Les autorités militaires en Guinée ont officiellement dissous le gouvernement en place, ouvrant ainsi la voie à la formation d’une nouvelle administration. Cette décision intervient dans un contexte de transition politique suite au coup d’État de septembre 2021.

Pressions de la communauté internationale

La dissolution du gouvernement guinéen par les chefs militaires autoproclamés a été annoncée par le secrétaire général de la présidence, Amara Camara, à travers une vidéo préenregistrée diffusée sur les réseaux sociaux officiels. Aucune raison précise n’a été donnée pour justifier cette décision. Depuis le coup d’État de l’année dernière, le pays est sous le joug des militaires.

Calendrier de transition

Face à une pression croissante de la Communauté économique des États de l’Afrique de l’Ouest (CEDEAO), les dirigeants militaires ont convenu de mettre en place un calendrier de transition de 24 mois visant à rétablir un régime civil par le biais d’élections démocratiques. Dans l’attente de la formation d’un nouveau gouvernement, les directeurs de cabinet et les secrétaires généraux ainsi que leurs adjoints assumeront les responsabilités gouvernementales.

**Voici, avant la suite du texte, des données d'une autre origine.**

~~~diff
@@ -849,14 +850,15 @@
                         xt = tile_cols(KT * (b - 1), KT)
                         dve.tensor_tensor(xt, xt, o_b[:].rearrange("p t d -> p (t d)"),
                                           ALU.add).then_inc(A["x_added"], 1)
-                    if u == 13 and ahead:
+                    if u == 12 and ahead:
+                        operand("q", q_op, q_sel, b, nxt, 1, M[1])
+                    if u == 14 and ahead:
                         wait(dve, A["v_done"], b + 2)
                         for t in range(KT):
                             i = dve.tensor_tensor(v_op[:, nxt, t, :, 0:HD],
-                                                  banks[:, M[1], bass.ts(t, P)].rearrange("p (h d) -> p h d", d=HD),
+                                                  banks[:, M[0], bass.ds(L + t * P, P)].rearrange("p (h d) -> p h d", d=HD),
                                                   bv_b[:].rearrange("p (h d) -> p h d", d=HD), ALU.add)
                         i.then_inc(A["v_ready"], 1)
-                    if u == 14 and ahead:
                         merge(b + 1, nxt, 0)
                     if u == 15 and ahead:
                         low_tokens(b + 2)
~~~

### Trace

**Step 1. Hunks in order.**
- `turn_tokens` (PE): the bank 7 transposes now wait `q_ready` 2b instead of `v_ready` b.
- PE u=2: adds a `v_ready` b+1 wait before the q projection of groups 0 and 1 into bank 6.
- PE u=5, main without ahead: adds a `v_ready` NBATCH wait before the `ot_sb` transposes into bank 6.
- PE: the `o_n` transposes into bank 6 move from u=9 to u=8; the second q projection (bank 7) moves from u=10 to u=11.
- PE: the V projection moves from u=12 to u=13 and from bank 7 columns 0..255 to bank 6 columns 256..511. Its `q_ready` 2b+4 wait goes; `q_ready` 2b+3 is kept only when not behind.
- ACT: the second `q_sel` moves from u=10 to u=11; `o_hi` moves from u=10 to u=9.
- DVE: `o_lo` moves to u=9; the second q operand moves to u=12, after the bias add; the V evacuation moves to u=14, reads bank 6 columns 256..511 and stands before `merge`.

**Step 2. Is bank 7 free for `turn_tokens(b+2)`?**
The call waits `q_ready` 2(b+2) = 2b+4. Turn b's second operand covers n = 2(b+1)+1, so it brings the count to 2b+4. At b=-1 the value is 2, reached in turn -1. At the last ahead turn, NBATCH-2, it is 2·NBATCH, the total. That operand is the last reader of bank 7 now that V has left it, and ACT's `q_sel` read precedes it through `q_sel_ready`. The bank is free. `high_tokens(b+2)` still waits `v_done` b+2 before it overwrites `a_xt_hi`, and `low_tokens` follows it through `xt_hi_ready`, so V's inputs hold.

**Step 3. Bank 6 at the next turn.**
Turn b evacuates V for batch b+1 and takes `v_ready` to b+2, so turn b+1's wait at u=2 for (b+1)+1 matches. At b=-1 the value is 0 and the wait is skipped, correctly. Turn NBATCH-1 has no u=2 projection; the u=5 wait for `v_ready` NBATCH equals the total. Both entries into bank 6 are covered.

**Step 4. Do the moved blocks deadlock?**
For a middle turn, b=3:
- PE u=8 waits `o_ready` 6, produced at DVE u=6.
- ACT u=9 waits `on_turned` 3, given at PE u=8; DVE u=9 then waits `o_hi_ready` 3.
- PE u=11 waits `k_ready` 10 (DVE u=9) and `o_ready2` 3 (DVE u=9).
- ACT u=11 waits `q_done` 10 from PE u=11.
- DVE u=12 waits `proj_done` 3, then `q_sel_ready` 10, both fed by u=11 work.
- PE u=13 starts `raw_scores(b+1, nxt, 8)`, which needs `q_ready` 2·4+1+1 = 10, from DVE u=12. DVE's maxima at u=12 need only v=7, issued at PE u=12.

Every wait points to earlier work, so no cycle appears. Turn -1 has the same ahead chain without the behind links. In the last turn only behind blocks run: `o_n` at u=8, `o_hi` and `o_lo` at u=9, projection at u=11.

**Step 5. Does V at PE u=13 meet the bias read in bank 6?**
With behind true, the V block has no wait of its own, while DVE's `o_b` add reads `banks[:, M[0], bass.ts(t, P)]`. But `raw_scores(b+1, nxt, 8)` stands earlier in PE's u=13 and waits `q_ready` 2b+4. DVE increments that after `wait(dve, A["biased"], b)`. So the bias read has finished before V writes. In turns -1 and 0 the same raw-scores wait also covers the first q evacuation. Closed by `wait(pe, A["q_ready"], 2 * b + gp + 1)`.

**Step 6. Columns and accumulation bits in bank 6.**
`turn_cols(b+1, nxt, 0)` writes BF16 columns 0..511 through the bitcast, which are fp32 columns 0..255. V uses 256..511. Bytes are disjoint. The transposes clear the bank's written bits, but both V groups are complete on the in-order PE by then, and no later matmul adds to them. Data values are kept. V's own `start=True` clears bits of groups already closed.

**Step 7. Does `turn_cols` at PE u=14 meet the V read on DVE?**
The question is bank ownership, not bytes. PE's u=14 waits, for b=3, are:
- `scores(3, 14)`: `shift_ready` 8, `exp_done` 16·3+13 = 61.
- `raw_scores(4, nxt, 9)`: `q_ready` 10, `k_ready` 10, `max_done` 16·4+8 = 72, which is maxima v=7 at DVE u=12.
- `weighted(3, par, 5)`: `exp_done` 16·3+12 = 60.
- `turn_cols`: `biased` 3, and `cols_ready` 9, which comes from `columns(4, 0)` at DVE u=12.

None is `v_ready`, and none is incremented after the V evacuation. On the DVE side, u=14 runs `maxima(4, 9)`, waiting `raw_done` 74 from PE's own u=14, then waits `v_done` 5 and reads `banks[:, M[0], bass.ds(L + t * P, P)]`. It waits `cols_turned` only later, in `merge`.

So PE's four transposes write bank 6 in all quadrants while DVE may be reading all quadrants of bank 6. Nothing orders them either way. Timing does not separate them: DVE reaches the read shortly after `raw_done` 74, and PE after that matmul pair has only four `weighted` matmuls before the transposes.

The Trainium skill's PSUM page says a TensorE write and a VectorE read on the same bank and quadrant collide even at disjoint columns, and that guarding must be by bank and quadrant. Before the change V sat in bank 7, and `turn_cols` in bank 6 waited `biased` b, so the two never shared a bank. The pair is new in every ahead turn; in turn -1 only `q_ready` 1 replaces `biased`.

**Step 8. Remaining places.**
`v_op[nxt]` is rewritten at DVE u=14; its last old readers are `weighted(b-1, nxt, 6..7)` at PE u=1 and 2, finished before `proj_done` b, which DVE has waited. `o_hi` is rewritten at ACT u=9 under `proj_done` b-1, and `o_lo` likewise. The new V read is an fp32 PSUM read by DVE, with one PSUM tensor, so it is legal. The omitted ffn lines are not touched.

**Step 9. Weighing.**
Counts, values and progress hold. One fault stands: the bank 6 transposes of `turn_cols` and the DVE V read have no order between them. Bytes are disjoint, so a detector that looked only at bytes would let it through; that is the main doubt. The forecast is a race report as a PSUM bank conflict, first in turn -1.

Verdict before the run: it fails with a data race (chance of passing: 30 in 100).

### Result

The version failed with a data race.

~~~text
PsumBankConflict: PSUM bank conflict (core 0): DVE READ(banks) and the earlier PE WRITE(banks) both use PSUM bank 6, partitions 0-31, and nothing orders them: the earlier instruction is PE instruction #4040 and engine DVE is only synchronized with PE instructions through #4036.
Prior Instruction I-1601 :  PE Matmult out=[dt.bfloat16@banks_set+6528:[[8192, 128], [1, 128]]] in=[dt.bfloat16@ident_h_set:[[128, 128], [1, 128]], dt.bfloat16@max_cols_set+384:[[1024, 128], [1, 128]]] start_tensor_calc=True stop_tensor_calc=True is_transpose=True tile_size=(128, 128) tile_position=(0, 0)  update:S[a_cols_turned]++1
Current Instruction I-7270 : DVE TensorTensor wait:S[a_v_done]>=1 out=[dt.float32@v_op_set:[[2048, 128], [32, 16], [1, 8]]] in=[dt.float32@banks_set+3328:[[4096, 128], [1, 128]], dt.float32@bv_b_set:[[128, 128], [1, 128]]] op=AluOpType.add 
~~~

La nomination de Bernard Goumou à la tête du gouvernement en juillet 2022, en remplacement de Mohamed Béavogui, avait marqué une évolution significative au sein de l’administration précédente. Le nouveau cabinet aura pour tâche prioritaire d’organiser des élections dans les dix prochains mois, conformément à l’accord conclu avec la CEDEAO pour un retour à un régime civil.